2014-12-03 07:48:45

by Joonsoo Kim

[permalink] [raw]
Subject: [PATCH 1/3] mm/compaction: enhance trace output to know more about compaction internals

It'd be useful to know where the both scanner is start. And, it also be
useful to know current range where compaction work.
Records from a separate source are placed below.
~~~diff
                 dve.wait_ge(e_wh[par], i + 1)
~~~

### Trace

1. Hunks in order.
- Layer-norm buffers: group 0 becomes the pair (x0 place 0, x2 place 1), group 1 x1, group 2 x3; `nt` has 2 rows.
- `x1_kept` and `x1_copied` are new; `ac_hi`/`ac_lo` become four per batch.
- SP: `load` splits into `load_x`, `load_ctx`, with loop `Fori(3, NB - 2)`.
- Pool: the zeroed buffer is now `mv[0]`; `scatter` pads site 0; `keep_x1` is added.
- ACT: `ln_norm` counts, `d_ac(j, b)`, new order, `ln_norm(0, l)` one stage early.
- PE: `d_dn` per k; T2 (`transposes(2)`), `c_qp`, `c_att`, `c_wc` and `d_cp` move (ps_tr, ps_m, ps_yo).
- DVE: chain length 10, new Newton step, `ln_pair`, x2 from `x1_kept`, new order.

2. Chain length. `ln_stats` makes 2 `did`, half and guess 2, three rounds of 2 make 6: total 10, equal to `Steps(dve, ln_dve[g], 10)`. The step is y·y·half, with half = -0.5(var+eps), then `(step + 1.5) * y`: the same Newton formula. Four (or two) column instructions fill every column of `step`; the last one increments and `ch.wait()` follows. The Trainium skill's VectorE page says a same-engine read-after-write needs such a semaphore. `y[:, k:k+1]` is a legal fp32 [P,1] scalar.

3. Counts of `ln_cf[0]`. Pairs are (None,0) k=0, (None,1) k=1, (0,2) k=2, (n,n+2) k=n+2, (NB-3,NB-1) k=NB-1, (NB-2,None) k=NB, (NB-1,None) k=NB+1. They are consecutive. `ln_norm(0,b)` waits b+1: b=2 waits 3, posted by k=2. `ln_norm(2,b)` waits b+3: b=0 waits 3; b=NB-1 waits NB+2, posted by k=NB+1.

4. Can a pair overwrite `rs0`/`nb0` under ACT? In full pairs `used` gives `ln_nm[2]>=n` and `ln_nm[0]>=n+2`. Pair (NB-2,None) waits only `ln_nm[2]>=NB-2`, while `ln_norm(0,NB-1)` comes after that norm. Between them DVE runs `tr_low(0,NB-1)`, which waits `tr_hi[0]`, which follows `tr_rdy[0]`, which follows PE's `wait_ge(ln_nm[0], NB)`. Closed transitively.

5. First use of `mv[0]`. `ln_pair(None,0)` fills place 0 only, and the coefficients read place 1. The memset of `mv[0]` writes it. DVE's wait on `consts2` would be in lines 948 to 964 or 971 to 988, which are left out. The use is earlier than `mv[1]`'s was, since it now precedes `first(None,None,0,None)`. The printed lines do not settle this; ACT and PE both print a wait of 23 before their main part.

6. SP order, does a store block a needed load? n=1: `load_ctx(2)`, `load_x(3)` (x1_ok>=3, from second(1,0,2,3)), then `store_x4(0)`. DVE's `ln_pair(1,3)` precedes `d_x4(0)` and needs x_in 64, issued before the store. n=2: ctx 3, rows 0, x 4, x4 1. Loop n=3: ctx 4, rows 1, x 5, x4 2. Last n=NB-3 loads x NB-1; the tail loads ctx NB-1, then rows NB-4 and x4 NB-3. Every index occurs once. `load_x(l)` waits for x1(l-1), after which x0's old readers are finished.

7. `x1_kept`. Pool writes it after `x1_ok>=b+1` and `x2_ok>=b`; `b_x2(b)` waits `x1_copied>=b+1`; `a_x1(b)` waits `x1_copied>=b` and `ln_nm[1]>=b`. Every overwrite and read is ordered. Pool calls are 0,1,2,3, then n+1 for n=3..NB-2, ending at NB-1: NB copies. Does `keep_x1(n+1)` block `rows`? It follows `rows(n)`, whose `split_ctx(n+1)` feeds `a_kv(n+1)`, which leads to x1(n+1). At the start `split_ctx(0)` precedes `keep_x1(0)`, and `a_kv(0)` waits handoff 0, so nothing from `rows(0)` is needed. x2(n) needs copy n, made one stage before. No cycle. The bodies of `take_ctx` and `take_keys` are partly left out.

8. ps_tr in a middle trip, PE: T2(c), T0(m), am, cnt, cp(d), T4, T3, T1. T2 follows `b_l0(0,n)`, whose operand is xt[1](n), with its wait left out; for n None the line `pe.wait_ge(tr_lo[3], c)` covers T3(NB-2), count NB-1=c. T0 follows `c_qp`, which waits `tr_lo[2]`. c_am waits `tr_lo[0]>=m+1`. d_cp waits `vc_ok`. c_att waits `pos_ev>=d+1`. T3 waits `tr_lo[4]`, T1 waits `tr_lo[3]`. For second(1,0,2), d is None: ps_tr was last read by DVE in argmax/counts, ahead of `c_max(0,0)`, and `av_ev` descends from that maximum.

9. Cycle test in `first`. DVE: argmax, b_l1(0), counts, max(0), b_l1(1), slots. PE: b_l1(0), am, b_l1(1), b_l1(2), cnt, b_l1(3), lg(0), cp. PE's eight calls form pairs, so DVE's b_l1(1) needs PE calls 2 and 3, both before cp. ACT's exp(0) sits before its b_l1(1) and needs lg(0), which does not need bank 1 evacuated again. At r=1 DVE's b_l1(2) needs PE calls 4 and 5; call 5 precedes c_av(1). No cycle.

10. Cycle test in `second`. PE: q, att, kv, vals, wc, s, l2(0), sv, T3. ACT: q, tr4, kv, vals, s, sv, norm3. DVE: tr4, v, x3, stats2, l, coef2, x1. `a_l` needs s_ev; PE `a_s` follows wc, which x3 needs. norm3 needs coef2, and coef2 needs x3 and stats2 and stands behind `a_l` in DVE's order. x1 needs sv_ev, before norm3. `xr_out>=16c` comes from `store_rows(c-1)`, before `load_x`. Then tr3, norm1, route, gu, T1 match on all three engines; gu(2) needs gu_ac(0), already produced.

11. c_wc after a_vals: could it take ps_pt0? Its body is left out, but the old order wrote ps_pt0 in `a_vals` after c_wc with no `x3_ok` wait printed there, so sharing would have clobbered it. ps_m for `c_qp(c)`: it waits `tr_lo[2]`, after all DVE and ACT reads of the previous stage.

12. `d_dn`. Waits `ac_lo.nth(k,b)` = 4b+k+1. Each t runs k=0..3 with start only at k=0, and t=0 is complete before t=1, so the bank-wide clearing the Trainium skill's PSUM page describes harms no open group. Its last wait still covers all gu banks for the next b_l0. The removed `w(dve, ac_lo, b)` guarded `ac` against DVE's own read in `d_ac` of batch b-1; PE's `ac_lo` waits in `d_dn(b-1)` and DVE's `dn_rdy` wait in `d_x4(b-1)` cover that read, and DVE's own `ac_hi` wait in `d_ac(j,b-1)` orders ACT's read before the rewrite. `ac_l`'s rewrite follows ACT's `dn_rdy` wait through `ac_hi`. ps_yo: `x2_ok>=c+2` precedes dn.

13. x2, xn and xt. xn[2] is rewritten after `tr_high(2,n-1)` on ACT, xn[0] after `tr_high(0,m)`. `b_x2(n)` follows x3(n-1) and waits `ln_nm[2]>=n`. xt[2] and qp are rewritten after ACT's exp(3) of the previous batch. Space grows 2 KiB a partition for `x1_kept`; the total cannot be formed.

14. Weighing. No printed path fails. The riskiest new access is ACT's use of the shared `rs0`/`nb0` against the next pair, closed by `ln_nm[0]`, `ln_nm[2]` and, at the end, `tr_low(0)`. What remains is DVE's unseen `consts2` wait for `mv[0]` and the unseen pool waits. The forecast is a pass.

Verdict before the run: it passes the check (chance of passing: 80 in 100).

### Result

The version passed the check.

It will help to find
odd behaviour or problem on compaction.

Signed-off-by: Joonsoo Kim <[email protected]>
---
include/linux/compaction.h | 2 +
include/trace/events/compaction.h | 79 +++++++++++++++++++++++++++----------
mm/compaction.c | 23 ++++++++---
3 files changed, 78 insertions(+), 26 deletions(-)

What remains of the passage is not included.